Spatial-Temporal Differentials in Traffic and Music Generated Noise at Selected Sites in Kisumu City, Kenya
Author(s): Walter Ogutu Amulla, Aaron Gichaba Misati
Despite its well-documented effects on health and wellbeing, noise remains one of the most poorly regulated type of pollution in African cities. Some studies have shown that automobiles and music stores are among the leading sources of noise pollution in African urban centers with equivalent sound pressure levels largely exceeding regulatory limits. These elevated noise levels exposes the public to auditory and non-auditory effects that impair health and quality of life.
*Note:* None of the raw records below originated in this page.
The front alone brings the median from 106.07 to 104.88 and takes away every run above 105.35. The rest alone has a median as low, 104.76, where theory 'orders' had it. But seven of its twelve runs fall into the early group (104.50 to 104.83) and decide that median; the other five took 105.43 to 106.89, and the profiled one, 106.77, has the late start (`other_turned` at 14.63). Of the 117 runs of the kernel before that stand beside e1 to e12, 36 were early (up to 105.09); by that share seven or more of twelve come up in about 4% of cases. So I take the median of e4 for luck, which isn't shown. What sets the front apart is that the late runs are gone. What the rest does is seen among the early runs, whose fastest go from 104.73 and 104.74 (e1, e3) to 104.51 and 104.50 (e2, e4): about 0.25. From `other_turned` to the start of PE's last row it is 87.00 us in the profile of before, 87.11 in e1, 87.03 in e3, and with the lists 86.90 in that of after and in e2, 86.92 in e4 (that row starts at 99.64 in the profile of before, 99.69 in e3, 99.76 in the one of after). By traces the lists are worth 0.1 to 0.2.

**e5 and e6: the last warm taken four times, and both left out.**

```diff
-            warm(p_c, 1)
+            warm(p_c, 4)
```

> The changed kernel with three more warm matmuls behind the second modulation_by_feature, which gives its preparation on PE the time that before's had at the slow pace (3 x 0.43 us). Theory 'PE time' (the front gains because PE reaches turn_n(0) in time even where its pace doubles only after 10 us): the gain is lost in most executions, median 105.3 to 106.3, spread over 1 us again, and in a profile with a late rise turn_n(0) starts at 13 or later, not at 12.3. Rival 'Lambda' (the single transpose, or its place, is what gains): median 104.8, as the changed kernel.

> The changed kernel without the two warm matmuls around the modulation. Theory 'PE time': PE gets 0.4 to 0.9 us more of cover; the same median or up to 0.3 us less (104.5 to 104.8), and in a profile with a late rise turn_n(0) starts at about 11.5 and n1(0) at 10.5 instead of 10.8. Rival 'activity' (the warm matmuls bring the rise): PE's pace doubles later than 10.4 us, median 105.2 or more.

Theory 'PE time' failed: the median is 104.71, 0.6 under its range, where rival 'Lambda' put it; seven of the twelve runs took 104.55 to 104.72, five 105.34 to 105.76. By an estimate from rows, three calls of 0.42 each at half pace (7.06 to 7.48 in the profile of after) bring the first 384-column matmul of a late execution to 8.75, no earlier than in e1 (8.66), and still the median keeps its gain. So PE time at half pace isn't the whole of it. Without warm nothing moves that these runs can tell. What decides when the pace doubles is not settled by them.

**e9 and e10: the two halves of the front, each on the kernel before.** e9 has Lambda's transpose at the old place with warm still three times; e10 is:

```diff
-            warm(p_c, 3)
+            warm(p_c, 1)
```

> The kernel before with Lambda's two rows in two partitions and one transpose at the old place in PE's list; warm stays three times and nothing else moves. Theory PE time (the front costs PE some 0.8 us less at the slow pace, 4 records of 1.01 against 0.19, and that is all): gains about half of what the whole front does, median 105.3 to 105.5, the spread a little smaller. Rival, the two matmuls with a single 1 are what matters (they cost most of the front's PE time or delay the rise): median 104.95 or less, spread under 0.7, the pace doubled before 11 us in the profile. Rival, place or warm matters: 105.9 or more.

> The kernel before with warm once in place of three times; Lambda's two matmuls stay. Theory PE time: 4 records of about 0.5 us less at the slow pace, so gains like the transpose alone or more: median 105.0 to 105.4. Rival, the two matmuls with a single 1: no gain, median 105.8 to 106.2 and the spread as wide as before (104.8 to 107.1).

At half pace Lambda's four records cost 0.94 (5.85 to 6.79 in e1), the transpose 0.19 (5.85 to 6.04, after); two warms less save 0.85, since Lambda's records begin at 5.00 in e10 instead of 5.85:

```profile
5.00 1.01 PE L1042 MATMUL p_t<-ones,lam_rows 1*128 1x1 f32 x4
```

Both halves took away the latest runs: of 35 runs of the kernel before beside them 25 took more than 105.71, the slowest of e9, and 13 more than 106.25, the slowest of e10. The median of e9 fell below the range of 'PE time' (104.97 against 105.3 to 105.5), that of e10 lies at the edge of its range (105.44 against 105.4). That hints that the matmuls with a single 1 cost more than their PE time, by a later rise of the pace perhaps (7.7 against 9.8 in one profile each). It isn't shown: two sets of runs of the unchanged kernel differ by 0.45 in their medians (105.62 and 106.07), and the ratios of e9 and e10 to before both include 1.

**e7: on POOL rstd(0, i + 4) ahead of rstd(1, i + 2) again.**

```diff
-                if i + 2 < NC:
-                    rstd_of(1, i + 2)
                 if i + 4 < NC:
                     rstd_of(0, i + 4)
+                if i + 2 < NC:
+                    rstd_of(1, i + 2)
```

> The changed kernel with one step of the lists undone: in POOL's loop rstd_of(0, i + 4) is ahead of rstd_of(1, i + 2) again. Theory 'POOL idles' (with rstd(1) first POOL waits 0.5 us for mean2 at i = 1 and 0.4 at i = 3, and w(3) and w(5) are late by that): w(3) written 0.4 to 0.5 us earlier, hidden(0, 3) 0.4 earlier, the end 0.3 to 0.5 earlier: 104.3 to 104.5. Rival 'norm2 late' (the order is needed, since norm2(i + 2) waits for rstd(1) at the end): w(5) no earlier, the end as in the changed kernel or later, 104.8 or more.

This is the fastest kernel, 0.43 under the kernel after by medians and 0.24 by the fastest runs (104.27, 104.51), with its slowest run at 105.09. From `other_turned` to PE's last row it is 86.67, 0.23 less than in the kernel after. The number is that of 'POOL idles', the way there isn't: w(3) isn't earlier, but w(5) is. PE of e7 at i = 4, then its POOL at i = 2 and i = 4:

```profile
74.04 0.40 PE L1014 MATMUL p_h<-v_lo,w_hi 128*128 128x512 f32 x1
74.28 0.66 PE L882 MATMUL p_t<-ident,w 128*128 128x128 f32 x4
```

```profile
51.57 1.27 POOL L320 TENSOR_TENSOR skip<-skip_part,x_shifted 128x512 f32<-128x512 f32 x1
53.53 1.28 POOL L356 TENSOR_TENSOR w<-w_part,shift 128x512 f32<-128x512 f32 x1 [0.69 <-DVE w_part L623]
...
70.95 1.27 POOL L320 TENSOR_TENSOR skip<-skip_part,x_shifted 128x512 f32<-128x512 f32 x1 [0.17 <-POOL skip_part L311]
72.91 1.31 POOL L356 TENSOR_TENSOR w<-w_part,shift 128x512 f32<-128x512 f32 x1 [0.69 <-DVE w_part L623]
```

Regardless, research on road traffic and music-generated noise remain scarce in Kenya and Africa at large. This study sought to assess noise associated with traffic and music at 50 purposively selected sites in Kisumu city, Kenya. Sound Pressure Levels (SPL) were measured using EXTECH® digital sound level meter, recorded in a data sheet and analyzed descriptively on SPSS version 23. Results showed that the mean traffic-generated noise was 70.39 ± 10.10dBA, while music-generated noise was 86.35 ± 6.92dBA. Independent sample t-test showed that the mean SPL for music was significantly higher than traffic. There was considerable variability in traffic noise by site with highways having highest (76.25 ± 5.42dBA) followed by roundabouts (75.0 ± 4.97 dBA) and lastly by termini (71.60 ± 4.81dBA). Noise at resting parks varied with distance from high traffic zones. Both vehicular and music-related noise exceeded maximum permissible limits, but music-related noise was significantly higher than vehicular noise.